Sándor Veress (1907–1992)
Vier transsylvanische Tänze
I. Lassú
II. Ugrós
III. Lejtos
IV. Dobbantós

Dmitri Schostakowitsch (1906–1975)
Suite aus 24 Préludes, op. 34
für Streichorchester und Saxophon

Pause

Pjotr Iljitsch Tschaikowski (1840–1893)
Serenade C-Dur für Streicher, op. 48
I. Pezzo in forma di sonatina. Andante non troppo-Allegro moderato
II. Walzer. Moderato-Tempo di valse
III. Élégie. Larghetto elegiaco
IV. Finale. Tema russo-Andante-Allegro con spirito

Interpreten

Asya Fateyeva, Saxophon
Ensemble Esperanza

Weitere Infos

Mit Sándor Veress und seinen Vier transsylvanischen Tänzen begegnen wir einer Klangsprache, die Volksmusik nicht bloss zitiert, sondern künstlerisch neu imaginiert. Herkunft, Erinnerung und Bewegung verbinden sich hier zu einer ebenso herben wie lebendigen musikalischen Landschaft.

Darauf folgt die Suite aus 24 Préludes, op. 34 von Dmitri Schostakowitsch in einer Fassung für Streichorchester und Saxophon. Im Zentrum dieses Werkes steht die Solistin Asya Fateyeva, eine der profiliertesten klassischen Saxophonistinnen ihrer Generation. Mit ihrem unverwechselbaren Klang, ihrer stilistischen Offenheit und ihrer grossen musikalischen Präsenz verleiht sie ihrem Instrument im klassischen Konzertkontext eine ganz eigene Stimme.

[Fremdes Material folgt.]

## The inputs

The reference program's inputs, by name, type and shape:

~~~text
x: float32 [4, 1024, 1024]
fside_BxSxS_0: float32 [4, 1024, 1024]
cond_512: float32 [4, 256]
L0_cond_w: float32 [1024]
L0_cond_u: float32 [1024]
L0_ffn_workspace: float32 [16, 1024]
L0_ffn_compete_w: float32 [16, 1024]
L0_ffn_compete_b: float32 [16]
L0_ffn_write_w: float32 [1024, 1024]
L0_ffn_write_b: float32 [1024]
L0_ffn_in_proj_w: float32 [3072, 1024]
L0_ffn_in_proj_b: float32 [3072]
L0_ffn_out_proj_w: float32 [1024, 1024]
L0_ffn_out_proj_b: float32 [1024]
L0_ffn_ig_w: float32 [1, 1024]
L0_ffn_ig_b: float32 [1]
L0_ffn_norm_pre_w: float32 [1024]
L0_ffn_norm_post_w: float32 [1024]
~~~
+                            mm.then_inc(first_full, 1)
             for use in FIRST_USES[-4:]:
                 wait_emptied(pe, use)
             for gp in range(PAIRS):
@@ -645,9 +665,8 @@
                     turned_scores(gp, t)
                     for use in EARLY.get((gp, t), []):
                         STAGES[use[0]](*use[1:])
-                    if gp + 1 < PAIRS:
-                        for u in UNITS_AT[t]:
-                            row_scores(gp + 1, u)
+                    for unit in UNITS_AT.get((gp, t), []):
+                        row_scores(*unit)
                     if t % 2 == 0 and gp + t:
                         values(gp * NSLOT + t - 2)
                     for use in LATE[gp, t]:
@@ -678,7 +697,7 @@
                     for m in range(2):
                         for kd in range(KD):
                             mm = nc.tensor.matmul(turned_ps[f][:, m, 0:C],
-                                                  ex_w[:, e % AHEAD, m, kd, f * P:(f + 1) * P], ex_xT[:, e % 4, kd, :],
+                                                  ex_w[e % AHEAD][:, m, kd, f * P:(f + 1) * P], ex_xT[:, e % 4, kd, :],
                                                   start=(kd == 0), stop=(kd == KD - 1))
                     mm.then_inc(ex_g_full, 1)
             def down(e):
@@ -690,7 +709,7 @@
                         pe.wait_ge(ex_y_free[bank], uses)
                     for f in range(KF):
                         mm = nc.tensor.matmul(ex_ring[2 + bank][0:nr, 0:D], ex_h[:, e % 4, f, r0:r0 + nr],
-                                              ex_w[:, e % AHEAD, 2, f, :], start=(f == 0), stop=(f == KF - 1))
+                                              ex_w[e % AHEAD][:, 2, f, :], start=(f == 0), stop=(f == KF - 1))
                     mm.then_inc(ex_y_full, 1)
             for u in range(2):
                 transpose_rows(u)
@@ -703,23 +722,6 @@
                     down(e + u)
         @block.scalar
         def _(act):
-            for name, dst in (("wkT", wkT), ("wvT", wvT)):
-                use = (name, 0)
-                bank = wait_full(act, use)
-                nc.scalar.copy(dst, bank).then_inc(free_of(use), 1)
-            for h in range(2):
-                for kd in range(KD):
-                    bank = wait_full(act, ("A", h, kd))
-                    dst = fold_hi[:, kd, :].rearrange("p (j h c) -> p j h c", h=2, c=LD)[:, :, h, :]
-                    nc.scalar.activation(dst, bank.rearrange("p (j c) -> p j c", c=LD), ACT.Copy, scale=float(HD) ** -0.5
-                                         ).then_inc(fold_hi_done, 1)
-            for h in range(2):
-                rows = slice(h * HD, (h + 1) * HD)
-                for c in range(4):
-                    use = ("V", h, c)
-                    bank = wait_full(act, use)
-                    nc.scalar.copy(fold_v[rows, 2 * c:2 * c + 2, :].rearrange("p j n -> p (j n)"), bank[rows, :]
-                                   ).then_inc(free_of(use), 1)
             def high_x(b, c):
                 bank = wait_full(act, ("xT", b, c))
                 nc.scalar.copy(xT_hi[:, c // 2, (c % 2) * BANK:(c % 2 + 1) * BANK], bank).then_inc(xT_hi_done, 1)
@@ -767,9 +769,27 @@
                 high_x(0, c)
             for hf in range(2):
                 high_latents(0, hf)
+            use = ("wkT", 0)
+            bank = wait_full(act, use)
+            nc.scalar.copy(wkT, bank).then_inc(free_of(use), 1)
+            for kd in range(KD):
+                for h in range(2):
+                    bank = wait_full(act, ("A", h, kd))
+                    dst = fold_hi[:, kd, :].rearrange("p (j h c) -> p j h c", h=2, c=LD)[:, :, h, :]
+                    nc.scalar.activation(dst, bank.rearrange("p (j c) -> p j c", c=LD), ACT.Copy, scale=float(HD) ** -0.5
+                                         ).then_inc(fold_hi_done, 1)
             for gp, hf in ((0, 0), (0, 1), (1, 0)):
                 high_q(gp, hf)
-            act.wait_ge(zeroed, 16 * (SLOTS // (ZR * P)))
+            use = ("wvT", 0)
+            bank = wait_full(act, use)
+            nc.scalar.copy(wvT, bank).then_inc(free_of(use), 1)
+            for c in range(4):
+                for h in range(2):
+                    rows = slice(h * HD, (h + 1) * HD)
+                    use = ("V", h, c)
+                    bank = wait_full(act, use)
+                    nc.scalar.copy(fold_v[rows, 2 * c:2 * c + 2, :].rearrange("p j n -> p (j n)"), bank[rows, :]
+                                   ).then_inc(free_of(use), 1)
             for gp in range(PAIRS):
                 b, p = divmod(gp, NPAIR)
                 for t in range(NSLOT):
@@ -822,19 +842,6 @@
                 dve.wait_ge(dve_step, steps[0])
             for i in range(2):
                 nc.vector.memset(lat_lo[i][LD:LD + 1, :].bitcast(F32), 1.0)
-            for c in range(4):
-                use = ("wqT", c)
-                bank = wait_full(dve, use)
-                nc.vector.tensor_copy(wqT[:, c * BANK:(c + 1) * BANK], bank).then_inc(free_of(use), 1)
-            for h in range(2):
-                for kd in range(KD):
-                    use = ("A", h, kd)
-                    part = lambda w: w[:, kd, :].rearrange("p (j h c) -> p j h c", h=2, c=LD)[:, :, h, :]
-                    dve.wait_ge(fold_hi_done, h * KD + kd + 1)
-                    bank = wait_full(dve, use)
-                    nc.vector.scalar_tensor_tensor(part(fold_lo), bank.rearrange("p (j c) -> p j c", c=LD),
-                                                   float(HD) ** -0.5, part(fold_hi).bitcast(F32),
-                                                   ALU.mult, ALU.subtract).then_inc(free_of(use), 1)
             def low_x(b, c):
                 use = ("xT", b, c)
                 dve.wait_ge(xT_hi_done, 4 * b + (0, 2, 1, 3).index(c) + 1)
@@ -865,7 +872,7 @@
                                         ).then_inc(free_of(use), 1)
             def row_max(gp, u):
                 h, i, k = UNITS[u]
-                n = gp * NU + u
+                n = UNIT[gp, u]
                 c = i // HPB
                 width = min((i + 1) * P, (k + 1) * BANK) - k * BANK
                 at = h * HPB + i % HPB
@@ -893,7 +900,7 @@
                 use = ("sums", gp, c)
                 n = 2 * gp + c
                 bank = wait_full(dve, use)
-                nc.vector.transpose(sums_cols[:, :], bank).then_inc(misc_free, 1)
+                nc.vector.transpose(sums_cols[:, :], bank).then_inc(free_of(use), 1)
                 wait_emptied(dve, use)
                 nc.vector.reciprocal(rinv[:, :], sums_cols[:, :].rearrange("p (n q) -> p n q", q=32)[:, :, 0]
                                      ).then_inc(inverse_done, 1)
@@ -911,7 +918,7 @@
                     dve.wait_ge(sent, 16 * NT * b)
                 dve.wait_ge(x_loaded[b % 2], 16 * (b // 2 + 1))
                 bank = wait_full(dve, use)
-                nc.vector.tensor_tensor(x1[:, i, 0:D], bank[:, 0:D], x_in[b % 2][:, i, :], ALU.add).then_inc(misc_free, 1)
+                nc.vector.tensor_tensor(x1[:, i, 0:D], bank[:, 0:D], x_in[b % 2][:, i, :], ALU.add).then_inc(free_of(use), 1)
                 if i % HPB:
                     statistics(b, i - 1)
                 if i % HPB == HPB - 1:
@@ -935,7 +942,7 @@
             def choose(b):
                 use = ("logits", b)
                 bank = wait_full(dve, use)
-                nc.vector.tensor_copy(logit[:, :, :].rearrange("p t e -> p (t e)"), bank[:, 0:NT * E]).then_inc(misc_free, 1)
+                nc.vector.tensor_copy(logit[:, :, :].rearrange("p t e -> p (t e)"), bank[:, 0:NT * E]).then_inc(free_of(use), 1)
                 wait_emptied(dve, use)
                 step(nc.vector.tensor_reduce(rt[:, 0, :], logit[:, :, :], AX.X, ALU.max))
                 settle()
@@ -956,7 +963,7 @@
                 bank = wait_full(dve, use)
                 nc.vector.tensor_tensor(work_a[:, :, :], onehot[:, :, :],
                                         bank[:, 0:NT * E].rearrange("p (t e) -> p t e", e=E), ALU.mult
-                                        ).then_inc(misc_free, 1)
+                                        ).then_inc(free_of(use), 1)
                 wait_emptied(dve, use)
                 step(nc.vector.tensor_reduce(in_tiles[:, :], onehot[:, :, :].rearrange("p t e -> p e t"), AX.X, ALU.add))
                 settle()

Nach der Pause erklingt mit der Serenade C-Dur, op. 48 von Pjotr Iljitsch Tschaikowski eines der beliebtesten Werke für Streichorchester. Diese Musik eröffnet einen Raum von Gesang, Wärme und innerer Weite. Tschaikowski verbindet klassische Eleganz mit russischer Klangfarbe und schafft damit ein Werk, das wie eine idealisierte Erinnerung an Gemeinschaft, Schönheit und Gesang wirkt.